MYBAS1 research can be contextualized within the broader landscape of lncRNA studies in hematologic disorders:
Comparative expression profiling:
Pathway integration analysis:
Investigate how MYBAS1 complements or antagonizes other lncRNAs in key signaling pathways
Map MYBAS1 functions within the context of:
Cell cycle regulation networks
Apoptotic pathways
Transcriptional control mechanisms
Clinical correlation approaches:
Therapeutic targeting considerations:
Position MYBAS1 within the framework of lncRNAs being evaluated as therapeutic targets
Compare targetability to other lncRNAs with established roles in lymphomagenesis
Analyze potential for combination approaches targeting multiple lncRNAs
By integrating MYBAS1 research with the broader context of lncRNAs in hematologic disorders, researchers can identify convergent mechanisms and develop more comprehensive models of lncRNA function in disease pathogenesis .

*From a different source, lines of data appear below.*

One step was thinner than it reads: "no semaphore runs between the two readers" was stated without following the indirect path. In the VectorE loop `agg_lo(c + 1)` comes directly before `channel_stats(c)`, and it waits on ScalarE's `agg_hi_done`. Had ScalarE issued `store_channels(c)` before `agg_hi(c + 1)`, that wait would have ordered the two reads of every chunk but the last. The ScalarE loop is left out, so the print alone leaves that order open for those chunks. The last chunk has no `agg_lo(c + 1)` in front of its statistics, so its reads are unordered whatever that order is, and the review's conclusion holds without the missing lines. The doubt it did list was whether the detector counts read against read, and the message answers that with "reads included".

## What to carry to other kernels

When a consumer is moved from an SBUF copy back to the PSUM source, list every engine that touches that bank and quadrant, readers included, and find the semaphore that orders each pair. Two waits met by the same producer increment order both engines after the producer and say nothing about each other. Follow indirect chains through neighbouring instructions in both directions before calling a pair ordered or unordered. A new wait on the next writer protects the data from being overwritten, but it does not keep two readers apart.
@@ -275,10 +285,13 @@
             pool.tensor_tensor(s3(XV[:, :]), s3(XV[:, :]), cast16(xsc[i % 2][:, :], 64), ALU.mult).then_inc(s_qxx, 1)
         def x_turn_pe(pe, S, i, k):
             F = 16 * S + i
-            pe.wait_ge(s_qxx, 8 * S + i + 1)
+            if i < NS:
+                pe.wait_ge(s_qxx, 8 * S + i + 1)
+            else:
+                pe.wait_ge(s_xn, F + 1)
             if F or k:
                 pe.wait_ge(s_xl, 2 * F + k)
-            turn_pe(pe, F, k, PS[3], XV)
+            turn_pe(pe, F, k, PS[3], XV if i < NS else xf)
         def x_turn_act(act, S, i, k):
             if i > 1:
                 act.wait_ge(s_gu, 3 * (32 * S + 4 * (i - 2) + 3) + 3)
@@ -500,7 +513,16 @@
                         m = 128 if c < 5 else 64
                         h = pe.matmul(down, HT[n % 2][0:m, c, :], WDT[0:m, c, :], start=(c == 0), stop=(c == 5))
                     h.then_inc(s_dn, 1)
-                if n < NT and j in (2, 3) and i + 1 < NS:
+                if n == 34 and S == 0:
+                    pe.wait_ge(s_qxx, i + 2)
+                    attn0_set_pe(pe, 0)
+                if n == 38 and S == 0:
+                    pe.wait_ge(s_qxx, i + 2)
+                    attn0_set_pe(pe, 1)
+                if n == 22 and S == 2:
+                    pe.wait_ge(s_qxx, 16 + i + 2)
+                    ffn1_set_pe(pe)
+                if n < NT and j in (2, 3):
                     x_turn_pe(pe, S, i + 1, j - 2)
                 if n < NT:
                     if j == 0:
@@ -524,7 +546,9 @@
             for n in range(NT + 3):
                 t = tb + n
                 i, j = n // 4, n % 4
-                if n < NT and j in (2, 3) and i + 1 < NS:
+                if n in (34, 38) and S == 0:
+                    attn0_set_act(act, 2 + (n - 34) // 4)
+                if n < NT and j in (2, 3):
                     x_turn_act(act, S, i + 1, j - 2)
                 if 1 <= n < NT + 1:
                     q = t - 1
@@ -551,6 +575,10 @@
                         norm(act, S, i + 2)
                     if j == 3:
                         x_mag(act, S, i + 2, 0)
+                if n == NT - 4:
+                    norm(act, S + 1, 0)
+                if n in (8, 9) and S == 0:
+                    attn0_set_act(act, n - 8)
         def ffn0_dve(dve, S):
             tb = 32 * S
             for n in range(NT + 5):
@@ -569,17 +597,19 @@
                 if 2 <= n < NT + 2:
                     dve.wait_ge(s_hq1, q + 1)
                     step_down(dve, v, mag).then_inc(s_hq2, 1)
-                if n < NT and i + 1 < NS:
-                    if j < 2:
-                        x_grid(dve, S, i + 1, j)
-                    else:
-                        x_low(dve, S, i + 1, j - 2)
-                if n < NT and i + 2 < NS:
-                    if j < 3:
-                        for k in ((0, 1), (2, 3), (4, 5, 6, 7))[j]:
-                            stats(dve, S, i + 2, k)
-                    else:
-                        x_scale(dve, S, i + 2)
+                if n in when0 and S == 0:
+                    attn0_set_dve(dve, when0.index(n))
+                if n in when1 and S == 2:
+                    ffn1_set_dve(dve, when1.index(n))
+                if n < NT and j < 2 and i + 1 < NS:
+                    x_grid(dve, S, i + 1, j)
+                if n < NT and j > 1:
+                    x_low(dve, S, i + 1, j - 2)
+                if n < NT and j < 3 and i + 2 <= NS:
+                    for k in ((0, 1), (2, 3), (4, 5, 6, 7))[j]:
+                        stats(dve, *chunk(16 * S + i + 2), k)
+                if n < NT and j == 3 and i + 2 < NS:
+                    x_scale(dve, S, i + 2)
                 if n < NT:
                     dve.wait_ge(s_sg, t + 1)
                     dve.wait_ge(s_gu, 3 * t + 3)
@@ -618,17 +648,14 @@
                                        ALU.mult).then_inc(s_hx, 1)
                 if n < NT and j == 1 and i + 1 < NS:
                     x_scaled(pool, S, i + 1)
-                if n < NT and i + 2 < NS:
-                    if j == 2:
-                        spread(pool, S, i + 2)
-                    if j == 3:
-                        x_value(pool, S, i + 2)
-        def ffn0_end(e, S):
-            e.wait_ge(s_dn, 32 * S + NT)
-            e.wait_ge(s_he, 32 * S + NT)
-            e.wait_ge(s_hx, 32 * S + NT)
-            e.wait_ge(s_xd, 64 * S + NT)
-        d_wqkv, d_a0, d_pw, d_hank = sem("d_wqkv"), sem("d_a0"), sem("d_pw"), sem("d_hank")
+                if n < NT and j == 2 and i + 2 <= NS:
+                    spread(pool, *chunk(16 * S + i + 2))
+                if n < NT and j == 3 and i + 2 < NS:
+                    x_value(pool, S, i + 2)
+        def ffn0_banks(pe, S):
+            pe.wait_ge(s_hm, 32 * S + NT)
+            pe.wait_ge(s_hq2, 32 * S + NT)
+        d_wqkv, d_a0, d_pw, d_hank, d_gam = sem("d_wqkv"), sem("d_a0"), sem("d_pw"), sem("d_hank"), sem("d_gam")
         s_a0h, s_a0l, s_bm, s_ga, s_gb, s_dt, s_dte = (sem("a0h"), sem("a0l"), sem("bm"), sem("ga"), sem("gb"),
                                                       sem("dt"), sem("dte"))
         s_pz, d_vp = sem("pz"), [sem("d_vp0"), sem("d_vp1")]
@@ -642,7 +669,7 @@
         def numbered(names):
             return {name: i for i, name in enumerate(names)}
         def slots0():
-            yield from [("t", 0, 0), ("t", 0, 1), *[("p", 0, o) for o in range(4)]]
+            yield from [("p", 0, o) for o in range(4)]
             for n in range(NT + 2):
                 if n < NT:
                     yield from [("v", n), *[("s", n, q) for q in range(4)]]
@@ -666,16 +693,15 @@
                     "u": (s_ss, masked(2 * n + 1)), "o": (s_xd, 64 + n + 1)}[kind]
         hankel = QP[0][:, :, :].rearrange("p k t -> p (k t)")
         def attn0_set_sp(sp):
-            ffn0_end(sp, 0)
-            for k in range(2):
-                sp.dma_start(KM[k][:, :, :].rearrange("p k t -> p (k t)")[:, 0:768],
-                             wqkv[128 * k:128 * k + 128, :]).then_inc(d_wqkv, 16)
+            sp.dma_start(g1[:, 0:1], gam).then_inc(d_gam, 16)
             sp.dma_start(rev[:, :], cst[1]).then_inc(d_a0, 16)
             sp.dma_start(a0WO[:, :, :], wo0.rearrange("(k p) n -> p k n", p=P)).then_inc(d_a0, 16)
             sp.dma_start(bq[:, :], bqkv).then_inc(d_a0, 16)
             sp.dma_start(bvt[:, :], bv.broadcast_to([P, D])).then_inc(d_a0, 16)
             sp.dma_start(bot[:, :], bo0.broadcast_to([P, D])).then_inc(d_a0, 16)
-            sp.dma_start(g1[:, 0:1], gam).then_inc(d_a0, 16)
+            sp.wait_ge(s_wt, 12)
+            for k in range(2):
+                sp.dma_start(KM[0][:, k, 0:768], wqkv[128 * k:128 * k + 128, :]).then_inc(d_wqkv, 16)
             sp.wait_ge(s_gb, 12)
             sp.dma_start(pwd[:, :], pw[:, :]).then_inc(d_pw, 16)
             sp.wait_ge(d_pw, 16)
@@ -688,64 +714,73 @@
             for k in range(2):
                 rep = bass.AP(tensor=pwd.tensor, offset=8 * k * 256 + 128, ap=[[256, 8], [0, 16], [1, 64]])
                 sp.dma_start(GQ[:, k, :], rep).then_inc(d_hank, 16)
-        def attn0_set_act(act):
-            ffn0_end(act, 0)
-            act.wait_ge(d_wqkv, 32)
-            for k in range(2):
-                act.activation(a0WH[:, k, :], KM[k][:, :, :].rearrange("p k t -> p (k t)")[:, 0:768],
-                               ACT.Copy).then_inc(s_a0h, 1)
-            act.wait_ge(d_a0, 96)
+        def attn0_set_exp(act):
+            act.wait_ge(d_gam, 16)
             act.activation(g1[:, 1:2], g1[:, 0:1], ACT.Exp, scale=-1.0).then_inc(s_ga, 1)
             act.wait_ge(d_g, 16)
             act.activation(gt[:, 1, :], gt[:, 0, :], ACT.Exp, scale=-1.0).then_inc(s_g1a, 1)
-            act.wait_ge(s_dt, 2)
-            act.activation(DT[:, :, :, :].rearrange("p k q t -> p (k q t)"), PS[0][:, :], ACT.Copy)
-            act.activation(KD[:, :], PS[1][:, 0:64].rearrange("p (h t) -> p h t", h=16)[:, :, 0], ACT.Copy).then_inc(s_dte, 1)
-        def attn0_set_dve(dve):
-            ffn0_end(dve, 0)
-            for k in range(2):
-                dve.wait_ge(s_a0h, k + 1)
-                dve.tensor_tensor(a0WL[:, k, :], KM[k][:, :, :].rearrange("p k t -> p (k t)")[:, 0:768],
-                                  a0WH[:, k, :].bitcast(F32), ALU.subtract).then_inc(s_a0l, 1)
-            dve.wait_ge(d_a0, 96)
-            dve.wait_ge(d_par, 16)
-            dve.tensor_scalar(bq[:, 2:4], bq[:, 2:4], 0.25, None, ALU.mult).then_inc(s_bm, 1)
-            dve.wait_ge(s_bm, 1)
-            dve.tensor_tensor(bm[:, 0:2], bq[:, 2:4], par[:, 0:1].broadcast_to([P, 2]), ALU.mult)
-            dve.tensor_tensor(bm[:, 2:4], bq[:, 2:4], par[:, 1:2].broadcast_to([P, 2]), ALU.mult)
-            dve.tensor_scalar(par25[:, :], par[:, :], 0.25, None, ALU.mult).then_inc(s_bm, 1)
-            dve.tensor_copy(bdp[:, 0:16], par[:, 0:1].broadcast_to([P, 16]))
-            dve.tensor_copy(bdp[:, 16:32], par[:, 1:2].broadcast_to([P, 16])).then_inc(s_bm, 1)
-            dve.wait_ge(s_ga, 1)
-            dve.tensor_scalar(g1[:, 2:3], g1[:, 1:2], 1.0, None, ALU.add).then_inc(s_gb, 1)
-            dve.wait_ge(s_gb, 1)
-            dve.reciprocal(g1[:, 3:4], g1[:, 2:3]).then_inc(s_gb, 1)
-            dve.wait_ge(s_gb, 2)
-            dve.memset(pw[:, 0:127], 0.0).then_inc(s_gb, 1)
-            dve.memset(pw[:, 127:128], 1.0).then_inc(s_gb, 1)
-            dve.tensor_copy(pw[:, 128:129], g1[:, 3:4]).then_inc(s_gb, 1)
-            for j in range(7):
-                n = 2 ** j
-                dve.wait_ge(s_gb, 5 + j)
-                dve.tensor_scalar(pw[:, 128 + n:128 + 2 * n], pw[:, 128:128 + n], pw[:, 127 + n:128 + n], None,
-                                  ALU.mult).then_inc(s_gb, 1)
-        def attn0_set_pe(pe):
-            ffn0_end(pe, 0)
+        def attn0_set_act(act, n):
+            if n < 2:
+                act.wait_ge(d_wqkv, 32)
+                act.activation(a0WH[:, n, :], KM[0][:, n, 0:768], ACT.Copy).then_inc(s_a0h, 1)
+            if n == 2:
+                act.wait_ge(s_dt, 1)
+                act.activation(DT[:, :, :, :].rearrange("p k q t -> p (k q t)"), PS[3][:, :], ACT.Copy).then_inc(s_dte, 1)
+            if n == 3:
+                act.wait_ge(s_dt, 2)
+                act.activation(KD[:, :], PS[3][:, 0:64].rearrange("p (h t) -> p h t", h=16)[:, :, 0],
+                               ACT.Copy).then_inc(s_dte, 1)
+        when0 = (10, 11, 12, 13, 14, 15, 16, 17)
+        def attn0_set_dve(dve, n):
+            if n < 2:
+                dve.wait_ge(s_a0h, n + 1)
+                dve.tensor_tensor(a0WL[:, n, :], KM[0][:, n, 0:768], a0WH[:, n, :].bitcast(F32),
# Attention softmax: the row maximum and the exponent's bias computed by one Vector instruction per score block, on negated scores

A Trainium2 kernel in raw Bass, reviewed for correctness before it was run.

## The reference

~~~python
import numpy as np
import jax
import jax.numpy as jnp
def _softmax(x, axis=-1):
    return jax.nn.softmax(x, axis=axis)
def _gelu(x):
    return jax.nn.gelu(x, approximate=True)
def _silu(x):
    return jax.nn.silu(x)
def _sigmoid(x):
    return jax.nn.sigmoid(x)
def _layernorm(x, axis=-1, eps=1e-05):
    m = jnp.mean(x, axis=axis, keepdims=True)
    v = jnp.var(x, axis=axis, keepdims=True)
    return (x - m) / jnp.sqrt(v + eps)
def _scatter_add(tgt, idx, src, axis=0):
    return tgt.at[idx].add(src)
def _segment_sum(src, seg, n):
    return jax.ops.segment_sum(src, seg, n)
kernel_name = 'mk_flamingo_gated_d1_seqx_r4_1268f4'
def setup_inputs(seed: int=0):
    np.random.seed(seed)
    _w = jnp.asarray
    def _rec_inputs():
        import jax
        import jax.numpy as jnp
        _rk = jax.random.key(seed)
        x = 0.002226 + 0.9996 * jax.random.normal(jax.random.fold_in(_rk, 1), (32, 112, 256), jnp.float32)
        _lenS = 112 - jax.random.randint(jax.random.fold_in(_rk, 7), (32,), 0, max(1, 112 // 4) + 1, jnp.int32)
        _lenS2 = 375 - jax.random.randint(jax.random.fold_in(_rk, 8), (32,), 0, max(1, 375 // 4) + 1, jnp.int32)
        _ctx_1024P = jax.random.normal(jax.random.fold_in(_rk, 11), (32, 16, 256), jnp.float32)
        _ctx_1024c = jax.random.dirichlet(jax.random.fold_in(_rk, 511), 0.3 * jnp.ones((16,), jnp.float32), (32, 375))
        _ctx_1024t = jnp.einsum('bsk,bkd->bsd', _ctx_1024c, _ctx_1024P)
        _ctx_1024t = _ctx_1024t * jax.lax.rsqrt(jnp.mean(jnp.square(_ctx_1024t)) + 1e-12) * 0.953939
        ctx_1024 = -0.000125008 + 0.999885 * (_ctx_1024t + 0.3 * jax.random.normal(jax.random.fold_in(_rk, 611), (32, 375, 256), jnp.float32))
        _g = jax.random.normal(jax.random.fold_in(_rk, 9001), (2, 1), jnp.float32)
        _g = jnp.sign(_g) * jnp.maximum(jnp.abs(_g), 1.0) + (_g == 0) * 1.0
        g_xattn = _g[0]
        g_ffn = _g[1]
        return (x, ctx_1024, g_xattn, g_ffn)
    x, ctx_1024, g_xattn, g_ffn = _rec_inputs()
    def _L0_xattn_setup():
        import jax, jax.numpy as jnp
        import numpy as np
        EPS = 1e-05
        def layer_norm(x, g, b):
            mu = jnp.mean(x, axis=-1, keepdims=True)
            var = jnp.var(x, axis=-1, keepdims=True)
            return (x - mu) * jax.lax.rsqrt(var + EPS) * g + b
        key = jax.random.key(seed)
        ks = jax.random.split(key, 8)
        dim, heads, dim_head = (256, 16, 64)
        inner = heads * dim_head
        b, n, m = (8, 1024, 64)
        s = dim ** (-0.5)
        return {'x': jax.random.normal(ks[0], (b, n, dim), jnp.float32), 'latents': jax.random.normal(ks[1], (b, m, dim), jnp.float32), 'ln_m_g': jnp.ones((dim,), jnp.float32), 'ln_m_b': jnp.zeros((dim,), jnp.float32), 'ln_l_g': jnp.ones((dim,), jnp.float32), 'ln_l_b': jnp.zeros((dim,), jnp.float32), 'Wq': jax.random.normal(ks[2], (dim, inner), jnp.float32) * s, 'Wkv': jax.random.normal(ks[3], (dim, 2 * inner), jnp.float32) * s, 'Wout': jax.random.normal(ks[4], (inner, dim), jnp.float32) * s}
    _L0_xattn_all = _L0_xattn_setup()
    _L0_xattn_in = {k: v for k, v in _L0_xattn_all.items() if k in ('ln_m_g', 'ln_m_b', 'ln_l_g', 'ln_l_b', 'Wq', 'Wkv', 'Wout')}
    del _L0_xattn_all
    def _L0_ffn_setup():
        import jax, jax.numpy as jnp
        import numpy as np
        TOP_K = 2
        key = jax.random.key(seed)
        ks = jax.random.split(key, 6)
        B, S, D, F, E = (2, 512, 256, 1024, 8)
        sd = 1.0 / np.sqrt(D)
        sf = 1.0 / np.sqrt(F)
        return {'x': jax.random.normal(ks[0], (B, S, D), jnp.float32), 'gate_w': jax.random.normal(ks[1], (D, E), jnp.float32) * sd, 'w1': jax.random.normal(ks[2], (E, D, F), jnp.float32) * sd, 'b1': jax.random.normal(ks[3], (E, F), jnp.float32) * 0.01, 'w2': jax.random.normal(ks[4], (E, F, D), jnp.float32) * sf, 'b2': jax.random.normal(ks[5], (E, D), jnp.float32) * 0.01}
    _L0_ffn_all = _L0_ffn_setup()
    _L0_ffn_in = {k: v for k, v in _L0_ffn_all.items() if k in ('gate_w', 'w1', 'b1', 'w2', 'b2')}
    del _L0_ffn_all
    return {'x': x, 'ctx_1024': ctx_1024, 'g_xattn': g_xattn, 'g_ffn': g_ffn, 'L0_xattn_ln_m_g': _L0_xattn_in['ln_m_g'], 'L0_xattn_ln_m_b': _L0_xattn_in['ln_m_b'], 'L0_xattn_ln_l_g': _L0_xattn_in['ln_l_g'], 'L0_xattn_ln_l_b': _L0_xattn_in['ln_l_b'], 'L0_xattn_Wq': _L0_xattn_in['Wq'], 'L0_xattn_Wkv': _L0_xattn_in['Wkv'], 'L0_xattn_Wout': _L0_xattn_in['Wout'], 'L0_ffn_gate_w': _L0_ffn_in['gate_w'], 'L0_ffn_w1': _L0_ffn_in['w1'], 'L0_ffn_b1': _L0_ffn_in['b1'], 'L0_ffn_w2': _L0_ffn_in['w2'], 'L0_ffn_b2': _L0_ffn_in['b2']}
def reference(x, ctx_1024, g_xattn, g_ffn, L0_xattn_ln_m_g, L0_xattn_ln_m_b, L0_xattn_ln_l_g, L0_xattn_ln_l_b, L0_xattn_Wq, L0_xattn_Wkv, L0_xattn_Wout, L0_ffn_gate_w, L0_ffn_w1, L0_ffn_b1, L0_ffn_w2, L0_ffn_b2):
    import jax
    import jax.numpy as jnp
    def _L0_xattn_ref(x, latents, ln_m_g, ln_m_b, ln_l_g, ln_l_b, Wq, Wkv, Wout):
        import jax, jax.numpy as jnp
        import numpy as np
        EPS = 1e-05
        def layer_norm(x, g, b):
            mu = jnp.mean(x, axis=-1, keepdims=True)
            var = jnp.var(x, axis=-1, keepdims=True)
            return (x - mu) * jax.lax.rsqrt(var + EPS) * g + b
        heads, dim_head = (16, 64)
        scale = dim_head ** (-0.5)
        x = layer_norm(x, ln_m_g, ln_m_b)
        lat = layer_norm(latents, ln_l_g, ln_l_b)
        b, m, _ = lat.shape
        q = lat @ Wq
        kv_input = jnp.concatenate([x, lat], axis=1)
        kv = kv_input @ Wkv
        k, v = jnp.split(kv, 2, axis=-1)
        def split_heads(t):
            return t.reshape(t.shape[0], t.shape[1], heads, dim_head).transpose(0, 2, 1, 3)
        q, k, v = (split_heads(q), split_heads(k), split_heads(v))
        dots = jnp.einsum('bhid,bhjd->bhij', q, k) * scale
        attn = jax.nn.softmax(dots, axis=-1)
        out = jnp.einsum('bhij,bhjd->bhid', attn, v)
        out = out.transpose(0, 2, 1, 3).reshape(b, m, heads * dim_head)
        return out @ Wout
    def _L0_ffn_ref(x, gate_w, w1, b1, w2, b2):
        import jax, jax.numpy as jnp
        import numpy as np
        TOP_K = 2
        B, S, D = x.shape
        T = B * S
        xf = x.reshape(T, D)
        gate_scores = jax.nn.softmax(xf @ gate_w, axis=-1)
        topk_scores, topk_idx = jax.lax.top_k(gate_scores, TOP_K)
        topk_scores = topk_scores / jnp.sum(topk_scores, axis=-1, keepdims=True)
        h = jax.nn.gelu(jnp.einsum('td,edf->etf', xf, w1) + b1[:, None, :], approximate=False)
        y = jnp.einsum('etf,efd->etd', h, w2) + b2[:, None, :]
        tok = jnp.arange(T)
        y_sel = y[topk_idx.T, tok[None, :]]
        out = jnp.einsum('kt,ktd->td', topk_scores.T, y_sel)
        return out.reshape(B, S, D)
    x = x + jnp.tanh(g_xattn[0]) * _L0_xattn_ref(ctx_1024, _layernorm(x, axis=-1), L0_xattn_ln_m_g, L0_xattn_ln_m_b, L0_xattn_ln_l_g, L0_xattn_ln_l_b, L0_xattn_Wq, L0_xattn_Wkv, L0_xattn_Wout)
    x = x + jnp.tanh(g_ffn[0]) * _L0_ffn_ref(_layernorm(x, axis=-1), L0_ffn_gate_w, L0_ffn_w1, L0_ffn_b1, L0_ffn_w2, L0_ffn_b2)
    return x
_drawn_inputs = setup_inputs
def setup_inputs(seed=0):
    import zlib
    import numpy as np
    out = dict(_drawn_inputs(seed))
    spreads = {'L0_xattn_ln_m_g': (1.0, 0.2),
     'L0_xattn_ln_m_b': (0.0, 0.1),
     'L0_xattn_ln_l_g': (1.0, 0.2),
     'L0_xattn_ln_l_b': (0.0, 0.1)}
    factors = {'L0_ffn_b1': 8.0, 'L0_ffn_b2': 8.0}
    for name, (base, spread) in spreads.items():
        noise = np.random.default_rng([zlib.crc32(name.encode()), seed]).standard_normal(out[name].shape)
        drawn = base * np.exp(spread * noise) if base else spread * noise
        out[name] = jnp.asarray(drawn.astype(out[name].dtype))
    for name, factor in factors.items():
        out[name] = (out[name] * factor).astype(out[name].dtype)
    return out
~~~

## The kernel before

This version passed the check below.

Researchers can employ these computational methods to better understand MYBAS1 function:
Structural prediction and analysis:
RNA secondary structure prediction to identify functional domains
Molecular dynamics simulations of MYBAS1-protein interactions
Structure-based functional annotation through comparative modeling
Network-based approaches:
Co-expression network analysis to identify functional modules
Protein-RNA interaction networks to predict binding partners
Pathway enrichment analysis to contextualize MYBAS1 within cellular processes
Machine learning applications:
Supervised learning models to predict MYBAS1 targets based on sequence features
Deep learning approaches to integrate multi-omics data
Natural language processing of literature to identify emerging functional connections
Systems biology integration:
Genome-scale metabolic modeling to predict metabolic impacts
Agent-based modeling of cellular responses to MYBAS1 perturbation
Multi-scale modeling to connect molecular interactions to cellular phenotypes
These computational approaches can guide experimental design and help interpret complex experimental results, providing a more comprehensive understanding of MYBAS1 function in biological systems.